- _Task details_: Identify the line in which "2, 8, 512])" appears, then reproduce that line and all remaining lines of the records word for word.

(Stored items)
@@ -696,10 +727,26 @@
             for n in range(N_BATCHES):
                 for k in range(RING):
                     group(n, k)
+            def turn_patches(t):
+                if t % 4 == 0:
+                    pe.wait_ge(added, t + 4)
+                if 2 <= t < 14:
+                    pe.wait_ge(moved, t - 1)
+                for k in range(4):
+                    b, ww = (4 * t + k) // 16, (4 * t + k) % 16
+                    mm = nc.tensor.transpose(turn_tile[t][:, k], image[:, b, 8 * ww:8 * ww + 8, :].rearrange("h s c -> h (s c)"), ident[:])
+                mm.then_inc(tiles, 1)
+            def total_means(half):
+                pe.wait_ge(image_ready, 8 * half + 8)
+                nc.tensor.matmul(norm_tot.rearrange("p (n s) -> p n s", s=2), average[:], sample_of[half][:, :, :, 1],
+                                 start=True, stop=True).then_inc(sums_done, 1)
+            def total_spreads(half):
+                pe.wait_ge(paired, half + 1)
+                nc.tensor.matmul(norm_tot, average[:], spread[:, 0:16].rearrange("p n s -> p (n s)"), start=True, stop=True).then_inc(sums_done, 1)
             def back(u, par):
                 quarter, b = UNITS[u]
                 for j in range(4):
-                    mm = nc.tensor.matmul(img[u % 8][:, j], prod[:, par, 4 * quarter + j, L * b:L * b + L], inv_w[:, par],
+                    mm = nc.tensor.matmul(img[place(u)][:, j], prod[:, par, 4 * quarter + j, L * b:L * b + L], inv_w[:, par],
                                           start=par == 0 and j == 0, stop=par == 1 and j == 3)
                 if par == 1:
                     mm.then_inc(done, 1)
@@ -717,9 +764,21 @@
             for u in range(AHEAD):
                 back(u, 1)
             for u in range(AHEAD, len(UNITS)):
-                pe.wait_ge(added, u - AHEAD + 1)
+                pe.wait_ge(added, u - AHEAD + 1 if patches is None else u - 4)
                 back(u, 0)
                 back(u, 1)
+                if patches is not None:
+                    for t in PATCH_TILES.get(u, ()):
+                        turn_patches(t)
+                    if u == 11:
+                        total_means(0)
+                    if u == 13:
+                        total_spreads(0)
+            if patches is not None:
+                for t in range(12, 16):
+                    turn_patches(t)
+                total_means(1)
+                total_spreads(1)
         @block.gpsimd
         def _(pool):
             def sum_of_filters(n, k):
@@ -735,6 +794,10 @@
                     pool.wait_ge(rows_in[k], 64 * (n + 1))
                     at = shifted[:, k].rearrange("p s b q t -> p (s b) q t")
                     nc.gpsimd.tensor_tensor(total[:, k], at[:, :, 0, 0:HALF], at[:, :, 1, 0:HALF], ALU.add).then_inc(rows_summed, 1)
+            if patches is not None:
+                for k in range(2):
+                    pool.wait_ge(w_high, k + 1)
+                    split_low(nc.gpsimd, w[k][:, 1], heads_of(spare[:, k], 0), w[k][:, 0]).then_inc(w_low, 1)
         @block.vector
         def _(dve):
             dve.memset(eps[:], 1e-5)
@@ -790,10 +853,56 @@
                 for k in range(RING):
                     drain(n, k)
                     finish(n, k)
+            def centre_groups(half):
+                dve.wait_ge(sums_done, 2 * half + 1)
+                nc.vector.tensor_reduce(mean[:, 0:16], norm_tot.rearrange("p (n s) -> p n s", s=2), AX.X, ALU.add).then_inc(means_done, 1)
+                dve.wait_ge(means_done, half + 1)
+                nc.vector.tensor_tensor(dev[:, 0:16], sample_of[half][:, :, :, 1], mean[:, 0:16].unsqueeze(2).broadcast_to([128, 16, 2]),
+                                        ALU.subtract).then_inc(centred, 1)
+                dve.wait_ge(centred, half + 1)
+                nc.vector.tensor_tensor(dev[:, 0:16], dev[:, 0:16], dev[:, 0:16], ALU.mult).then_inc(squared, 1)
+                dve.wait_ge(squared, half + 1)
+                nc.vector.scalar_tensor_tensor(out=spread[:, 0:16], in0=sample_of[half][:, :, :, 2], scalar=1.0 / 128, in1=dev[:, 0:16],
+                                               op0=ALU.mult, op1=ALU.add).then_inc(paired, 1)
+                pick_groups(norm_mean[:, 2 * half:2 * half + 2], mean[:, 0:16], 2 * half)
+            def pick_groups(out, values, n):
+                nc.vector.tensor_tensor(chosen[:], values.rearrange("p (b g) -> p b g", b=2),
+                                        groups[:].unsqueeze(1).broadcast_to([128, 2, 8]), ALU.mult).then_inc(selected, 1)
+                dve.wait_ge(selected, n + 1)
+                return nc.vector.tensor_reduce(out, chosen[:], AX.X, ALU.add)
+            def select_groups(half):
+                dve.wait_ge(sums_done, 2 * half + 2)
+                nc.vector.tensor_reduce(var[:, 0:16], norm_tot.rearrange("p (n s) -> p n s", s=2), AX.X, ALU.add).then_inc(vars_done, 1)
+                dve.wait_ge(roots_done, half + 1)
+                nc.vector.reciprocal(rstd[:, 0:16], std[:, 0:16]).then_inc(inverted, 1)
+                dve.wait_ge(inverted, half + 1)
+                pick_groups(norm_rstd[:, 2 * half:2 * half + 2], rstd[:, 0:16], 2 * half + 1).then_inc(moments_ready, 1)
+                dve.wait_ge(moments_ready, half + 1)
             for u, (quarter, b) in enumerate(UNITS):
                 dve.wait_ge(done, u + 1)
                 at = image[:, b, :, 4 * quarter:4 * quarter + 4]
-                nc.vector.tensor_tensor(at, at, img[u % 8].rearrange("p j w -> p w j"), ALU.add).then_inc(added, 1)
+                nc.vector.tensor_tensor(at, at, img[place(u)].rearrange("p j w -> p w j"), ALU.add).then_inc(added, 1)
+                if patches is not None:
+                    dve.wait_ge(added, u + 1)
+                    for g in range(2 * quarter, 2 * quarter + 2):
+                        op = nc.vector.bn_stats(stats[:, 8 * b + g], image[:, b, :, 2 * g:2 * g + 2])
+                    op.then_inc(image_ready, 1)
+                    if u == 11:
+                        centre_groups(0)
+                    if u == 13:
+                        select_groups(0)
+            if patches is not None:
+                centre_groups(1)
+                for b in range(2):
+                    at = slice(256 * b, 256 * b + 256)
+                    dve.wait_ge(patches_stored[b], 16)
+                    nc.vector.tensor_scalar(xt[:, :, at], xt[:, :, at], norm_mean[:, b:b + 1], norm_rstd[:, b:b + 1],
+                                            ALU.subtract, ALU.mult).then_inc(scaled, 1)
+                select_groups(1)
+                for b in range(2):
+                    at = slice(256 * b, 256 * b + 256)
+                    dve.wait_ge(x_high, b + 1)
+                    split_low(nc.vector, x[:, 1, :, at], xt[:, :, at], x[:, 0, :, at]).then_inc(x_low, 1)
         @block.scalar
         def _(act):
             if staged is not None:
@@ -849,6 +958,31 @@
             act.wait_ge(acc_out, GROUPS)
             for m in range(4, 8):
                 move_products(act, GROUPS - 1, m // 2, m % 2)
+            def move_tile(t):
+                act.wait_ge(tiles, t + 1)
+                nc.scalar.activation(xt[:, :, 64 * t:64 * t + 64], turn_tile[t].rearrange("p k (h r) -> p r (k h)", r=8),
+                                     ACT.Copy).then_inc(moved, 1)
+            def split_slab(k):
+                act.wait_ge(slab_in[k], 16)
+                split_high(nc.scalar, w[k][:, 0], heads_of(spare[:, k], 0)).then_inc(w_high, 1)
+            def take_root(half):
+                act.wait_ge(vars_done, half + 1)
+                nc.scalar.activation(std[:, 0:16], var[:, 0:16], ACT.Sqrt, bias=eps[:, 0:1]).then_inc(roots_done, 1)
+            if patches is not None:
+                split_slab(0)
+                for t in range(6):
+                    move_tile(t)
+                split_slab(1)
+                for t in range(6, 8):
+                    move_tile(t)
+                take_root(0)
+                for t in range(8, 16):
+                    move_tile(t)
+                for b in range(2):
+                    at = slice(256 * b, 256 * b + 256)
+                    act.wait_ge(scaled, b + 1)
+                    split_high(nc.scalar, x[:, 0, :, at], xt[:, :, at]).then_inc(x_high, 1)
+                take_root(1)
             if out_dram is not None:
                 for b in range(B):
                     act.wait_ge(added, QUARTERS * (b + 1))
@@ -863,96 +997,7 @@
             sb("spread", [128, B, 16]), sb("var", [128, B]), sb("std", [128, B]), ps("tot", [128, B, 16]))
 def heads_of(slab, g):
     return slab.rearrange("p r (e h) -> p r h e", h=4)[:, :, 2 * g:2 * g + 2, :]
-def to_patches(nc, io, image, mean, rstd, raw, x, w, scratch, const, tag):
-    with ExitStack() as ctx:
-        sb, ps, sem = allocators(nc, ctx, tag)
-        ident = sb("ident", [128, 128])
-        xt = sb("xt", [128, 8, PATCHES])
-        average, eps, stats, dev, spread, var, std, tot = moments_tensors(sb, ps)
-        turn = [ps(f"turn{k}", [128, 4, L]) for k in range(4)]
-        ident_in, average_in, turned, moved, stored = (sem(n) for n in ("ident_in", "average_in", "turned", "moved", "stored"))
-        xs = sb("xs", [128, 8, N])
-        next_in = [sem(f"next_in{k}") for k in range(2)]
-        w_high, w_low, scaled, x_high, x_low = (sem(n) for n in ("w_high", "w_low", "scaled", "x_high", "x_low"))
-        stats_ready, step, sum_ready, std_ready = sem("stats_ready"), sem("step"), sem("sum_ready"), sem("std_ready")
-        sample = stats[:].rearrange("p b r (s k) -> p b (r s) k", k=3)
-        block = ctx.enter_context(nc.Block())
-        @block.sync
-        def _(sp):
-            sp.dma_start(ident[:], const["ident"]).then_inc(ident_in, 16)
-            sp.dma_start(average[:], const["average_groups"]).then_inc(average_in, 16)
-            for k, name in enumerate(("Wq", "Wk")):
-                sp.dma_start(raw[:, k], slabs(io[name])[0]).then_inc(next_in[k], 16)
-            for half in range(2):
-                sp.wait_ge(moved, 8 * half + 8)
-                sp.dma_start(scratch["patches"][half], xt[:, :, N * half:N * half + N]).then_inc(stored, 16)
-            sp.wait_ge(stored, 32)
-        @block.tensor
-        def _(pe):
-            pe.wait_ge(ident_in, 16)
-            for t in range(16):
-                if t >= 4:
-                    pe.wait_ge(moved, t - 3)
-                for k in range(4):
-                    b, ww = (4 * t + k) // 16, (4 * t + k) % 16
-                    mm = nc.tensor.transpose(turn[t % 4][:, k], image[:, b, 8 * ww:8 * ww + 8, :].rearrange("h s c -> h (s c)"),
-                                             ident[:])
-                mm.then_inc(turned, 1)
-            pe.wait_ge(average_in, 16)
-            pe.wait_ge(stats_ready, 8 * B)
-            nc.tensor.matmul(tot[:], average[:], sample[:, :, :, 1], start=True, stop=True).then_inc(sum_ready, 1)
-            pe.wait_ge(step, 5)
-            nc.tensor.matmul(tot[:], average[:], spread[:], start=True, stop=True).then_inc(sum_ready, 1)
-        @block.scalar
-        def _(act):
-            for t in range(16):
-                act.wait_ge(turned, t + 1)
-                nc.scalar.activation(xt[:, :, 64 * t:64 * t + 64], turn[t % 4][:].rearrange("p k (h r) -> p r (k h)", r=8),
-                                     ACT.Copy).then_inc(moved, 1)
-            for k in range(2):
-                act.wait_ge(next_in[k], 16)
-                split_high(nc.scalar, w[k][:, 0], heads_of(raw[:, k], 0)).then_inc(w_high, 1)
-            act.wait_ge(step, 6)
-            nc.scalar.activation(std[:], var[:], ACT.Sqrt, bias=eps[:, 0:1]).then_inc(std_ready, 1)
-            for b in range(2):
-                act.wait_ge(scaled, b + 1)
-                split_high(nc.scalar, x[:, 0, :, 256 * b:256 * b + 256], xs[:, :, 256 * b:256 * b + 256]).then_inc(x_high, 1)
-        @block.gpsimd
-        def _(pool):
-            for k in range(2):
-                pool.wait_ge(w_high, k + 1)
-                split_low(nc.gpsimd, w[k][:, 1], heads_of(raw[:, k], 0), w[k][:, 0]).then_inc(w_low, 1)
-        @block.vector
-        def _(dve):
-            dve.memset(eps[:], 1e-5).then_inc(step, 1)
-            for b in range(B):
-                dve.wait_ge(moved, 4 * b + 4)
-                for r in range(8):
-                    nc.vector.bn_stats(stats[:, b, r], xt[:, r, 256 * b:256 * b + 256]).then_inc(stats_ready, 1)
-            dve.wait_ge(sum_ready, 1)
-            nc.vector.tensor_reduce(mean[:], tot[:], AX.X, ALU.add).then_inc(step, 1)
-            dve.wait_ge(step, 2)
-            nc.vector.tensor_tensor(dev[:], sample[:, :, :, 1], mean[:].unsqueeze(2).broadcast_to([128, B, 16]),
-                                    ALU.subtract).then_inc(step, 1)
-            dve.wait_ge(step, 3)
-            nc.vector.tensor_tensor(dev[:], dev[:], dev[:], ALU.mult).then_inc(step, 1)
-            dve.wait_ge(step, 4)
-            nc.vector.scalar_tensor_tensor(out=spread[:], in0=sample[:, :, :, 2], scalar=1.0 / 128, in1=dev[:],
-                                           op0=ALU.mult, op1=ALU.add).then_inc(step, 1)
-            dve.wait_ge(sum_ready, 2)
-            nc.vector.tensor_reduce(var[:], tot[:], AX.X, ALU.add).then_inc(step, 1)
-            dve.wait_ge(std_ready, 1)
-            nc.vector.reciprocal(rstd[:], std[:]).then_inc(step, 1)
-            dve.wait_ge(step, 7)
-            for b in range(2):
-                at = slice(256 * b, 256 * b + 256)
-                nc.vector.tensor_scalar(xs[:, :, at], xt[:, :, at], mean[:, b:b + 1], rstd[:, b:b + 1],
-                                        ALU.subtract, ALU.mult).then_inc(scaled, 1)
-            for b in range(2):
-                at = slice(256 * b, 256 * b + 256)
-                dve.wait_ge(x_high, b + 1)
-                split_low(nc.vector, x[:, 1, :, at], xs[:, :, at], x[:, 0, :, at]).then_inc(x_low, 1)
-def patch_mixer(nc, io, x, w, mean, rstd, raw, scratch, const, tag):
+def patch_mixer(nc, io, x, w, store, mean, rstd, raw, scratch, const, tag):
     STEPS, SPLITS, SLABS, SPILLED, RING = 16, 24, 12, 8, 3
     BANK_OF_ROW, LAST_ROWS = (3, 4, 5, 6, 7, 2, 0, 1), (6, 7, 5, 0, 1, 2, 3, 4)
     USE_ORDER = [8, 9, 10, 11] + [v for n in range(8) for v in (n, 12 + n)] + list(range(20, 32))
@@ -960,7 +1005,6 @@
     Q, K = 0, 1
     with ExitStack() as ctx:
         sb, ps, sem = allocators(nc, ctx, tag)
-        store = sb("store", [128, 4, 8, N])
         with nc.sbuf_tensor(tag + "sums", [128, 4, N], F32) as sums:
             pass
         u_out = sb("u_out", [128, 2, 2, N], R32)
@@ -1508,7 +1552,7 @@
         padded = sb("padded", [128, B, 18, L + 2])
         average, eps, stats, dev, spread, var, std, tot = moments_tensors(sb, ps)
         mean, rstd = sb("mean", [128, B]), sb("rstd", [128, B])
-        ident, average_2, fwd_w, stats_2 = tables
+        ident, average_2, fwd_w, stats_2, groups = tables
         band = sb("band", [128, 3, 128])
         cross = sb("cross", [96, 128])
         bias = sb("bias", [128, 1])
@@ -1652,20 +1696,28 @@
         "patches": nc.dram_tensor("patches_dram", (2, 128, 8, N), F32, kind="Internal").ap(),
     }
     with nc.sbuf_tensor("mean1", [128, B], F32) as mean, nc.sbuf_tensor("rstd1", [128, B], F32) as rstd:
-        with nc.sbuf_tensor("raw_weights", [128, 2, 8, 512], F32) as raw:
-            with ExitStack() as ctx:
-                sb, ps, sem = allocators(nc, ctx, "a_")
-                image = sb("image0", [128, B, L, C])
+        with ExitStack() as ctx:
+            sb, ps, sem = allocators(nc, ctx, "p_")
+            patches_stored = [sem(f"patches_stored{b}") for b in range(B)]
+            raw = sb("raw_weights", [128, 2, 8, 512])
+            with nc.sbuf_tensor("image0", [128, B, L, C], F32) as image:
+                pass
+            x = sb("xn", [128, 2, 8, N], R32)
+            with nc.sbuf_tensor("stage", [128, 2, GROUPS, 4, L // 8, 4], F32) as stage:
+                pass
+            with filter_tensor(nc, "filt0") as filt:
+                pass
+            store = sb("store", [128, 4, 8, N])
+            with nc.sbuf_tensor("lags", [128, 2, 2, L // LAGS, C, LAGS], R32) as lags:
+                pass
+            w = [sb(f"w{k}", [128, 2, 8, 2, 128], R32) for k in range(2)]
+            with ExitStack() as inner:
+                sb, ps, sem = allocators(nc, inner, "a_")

- _Answer below_:
+            raw = sb("raw_weights", [128, 2, 8, 512])
+            with nc.sbuf_tensor("image0", [128, B, L, C], F32) as image:
+                pass
+            x = sb("xn", [128, 2, 8, N], R32)
+            with nc.sbuf_tensor("stage", [128, 2, GROUPS, 4, L // 8, 4], F32) as stage:
+                pass
+            with filter_tensor(nc, "filt0") as filt:
+                pass
+            store = sb("store", [128, 4, 8, N])
+            with nc.sbuf_tensor("lags", [128, 2, 2, L // LAGS, C, LAGS], R32) as lags:
+                pass
+            w = [sb(f"w{k}", [128, 2, 8, 2, 128], R32) for k in range(2)]
+            with ExitStack() as inner:
+                sb, ps, sem = allocators(nc, inner, "a_")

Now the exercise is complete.